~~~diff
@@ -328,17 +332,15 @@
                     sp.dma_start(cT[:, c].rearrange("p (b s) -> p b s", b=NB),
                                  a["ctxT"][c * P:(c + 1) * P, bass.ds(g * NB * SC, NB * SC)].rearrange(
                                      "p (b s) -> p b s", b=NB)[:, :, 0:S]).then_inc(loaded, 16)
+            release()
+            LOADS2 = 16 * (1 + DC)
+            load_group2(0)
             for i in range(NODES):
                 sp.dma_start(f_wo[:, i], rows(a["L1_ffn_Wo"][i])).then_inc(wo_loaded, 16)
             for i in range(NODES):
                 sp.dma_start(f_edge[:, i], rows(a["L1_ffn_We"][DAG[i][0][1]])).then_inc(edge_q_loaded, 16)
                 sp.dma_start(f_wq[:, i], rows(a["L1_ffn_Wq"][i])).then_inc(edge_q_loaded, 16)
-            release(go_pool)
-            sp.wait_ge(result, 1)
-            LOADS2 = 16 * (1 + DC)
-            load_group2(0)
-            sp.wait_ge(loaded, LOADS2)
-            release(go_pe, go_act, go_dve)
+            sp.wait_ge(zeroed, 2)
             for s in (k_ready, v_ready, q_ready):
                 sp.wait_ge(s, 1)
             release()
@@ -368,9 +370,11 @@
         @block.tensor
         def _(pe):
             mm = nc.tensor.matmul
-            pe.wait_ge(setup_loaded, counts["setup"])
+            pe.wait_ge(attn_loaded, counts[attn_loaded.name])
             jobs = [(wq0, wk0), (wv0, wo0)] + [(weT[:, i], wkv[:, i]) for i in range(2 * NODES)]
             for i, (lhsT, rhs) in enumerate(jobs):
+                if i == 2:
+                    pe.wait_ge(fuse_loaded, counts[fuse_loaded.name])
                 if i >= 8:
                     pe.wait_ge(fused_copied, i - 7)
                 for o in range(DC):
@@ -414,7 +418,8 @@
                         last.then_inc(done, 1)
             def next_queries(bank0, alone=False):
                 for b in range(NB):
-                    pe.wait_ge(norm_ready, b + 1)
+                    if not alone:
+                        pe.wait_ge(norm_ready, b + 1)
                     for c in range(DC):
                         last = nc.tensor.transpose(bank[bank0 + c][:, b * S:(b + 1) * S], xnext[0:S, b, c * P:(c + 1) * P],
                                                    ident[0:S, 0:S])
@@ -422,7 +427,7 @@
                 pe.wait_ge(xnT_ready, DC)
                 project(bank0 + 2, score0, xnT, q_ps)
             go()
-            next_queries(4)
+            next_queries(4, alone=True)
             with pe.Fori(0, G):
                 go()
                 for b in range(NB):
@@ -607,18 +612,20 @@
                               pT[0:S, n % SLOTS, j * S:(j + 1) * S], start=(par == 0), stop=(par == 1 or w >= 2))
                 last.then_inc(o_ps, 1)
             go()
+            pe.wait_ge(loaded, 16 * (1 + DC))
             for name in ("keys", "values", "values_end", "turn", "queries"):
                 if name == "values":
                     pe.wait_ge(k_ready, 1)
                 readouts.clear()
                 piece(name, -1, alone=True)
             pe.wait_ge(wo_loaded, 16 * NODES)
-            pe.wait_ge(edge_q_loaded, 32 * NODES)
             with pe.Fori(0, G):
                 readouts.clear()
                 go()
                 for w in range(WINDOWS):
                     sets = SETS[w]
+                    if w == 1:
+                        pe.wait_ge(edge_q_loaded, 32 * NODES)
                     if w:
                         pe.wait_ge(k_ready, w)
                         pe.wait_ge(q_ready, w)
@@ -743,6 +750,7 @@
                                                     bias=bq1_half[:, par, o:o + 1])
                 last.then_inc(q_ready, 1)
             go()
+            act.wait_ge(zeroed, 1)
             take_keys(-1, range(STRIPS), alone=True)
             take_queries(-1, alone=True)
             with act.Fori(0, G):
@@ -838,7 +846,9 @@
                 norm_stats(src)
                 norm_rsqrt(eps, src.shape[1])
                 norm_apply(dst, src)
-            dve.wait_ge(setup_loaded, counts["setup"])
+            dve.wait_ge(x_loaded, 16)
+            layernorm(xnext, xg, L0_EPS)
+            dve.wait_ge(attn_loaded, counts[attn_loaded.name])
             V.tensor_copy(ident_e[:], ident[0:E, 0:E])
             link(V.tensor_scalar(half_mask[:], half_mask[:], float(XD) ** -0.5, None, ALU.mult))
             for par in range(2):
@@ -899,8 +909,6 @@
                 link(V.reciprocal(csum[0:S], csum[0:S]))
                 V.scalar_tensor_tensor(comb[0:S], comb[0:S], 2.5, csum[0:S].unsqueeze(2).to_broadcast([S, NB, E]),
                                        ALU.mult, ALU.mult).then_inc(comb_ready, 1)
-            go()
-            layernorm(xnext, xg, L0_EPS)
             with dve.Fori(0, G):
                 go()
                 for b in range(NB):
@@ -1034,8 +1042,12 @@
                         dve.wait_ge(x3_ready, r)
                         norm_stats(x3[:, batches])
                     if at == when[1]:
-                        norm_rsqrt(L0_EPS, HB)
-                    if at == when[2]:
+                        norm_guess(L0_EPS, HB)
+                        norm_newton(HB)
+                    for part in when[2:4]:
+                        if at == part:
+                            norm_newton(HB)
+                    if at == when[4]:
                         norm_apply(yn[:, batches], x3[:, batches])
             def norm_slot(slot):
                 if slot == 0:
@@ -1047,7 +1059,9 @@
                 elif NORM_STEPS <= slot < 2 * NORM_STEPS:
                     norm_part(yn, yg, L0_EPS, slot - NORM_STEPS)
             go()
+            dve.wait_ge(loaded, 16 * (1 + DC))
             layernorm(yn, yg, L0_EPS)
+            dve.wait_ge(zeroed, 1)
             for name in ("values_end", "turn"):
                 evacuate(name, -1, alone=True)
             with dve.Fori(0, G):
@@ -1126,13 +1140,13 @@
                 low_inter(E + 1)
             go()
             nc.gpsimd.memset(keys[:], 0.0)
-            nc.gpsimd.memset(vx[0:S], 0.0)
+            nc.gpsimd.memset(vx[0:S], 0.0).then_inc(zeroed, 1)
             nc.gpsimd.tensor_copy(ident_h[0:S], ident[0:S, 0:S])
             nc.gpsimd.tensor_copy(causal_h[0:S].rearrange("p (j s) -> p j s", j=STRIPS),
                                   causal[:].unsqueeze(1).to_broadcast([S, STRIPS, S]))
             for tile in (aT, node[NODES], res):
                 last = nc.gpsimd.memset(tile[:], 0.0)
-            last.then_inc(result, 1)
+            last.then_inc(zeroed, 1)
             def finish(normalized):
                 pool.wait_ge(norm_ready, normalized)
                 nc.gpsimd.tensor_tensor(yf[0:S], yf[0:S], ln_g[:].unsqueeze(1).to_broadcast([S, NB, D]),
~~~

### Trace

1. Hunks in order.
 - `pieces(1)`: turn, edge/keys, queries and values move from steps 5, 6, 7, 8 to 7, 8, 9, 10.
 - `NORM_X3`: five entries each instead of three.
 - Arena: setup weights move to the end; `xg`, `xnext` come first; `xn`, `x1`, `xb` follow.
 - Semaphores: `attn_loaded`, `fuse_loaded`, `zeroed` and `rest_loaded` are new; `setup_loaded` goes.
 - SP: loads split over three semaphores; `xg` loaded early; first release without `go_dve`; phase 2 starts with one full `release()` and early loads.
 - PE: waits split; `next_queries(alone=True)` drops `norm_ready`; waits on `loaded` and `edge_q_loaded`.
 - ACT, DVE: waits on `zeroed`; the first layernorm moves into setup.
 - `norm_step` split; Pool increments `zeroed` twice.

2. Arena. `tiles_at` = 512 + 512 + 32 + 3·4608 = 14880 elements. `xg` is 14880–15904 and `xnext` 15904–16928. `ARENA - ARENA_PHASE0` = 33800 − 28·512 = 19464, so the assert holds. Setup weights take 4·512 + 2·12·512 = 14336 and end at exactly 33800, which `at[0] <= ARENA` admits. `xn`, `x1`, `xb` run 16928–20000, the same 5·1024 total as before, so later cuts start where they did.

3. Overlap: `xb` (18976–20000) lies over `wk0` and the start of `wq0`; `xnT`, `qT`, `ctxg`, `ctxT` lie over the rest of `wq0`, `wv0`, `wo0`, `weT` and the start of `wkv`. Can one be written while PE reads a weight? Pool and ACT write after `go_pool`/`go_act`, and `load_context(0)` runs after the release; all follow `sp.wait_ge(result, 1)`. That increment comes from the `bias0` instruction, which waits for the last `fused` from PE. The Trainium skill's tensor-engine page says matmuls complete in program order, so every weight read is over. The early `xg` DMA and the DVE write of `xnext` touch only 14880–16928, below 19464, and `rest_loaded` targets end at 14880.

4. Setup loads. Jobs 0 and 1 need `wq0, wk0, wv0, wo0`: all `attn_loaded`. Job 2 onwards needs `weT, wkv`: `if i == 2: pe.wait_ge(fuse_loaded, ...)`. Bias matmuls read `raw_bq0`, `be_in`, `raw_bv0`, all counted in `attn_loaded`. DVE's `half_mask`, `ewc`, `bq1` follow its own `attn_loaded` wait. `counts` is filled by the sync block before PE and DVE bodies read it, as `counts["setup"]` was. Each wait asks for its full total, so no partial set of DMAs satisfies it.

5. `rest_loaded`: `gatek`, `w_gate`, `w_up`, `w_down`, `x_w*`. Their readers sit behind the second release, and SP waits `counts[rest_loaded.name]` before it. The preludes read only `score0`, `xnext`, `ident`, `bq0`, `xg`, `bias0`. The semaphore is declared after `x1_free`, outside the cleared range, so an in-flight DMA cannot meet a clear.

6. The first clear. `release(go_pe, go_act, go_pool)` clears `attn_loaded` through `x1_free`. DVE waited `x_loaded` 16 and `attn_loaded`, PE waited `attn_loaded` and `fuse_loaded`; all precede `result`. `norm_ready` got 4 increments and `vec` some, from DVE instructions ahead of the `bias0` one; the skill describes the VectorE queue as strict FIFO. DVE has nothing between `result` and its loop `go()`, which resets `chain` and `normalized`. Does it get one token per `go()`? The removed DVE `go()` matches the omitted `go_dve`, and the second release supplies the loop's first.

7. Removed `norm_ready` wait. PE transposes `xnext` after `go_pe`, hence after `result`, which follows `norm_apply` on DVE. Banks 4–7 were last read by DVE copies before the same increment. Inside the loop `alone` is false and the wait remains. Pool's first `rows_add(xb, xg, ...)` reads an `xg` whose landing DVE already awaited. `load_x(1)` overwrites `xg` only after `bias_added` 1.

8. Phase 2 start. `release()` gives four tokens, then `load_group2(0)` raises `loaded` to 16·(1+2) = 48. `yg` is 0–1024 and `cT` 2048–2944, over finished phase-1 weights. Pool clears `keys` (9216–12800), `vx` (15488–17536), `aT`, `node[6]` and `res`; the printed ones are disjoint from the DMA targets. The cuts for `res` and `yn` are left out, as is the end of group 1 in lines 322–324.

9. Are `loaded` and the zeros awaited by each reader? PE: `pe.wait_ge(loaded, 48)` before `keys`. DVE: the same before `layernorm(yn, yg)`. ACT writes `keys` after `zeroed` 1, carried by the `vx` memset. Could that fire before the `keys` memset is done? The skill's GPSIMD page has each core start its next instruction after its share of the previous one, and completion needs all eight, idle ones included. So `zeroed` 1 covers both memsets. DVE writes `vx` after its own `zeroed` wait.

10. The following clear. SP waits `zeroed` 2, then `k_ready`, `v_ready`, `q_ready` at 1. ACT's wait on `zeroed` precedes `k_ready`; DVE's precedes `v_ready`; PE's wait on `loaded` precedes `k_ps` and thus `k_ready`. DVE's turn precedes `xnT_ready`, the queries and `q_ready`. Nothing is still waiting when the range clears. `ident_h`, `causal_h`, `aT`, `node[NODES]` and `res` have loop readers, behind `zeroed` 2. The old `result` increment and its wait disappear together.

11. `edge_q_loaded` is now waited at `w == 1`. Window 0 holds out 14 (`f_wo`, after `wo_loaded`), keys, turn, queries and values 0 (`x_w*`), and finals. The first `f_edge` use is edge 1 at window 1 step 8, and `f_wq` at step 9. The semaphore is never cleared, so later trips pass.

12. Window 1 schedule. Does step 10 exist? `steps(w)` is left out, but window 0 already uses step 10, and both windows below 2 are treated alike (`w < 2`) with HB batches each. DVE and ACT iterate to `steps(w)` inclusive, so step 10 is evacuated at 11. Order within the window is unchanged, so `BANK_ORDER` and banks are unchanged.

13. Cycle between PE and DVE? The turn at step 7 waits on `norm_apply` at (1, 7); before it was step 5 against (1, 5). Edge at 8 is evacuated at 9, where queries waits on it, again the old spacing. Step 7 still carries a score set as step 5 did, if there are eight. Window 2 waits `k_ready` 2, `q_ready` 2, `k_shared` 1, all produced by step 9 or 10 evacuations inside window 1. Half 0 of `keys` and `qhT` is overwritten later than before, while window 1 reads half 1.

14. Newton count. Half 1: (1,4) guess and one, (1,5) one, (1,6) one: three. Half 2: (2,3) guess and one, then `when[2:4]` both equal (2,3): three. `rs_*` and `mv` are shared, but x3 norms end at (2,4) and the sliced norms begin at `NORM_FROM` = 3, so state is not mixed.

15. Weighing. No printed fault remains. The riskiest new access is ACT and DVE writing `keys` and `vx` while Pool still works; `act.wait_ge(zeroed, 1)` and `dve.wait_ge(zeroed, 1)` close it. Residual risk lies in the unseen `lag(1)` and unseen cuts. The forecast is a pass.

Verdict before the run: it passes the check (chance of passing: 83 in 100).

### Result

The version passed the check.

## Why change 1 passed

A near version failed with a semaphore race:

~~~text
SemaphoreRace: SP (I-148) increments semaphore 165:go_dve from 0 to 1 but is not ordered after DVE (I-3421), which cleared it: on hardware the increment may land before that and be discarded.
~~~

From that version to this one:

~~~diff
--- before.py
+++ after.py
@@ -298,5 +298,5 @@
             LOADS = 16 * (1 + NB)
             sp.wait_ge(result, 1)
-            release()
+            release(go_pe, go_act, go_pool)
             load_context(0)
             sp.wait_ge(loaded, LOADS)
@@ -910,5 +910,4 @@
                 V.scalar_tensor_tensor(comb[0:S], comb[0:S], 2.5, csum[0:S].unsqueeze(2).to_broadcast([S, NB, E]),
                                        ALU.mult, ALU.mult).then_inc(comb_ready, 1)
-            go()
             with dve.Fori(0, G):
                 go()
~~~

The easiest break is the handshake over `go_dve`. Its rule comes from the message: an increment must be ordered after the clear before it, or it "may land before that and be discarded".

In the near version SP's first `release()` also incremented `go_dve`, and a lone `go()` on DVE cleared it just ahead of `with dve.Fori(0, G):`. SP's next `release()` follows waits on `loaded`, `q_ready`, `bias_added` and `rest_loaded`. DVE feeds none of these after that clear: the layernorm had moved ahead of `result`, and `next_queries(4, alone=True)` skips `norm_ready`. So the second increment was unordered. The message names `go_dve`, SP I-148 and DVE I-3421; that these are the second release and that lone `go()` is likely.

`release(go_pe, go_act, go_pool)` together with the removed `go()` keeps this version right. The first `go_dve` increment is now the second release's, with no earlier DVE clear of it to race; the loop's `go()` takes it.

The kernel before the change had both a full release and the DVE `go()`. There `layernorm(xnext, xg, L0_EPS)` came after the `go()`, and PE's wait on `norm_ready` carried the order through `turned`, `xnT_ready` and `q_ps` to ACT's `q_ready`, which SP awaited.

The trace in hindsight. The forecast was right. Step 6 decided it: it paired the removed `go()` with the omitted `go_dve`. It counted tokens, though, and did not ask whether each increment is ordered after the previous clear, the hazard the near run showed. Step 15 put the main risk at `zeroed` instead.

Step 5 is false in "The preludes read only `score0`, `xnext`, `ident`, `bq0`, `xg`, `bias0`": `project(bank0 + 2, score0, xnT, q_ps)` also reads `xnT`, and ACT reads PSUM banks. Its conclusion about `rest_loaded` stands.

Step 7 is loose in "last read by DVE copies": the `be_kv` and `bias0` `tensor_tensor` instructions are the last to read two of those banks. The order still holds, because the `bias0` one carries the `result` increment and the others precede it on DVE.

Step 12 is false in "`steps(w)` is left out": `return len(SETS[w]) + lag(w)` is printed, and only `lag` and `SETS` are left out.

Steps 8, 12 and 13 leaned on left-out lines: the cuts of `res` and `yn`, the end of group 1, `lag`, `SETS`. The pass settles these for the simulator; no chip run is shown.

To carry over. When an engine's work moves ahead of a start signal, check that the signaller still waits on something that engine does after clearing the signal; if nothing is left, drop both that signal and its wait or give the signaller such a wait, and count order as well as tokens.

※ ※ ※

**What the task asks**. Go through the data above and find the lines with the word "split". Copy each of those lines.

**Result of the exercise**.
 - SP: loads split over three semaphores; `xg` loaded early; first release without `go_dve`; phase 2 starts with one full `release()` and early loads.
 - PE: waits split; `next_queries(alone=True)` drops `norm_ready`; waits on `loaded` and `edge_q_loaded`.
 - `norm_step` split; Pool increments `zeroed` twice.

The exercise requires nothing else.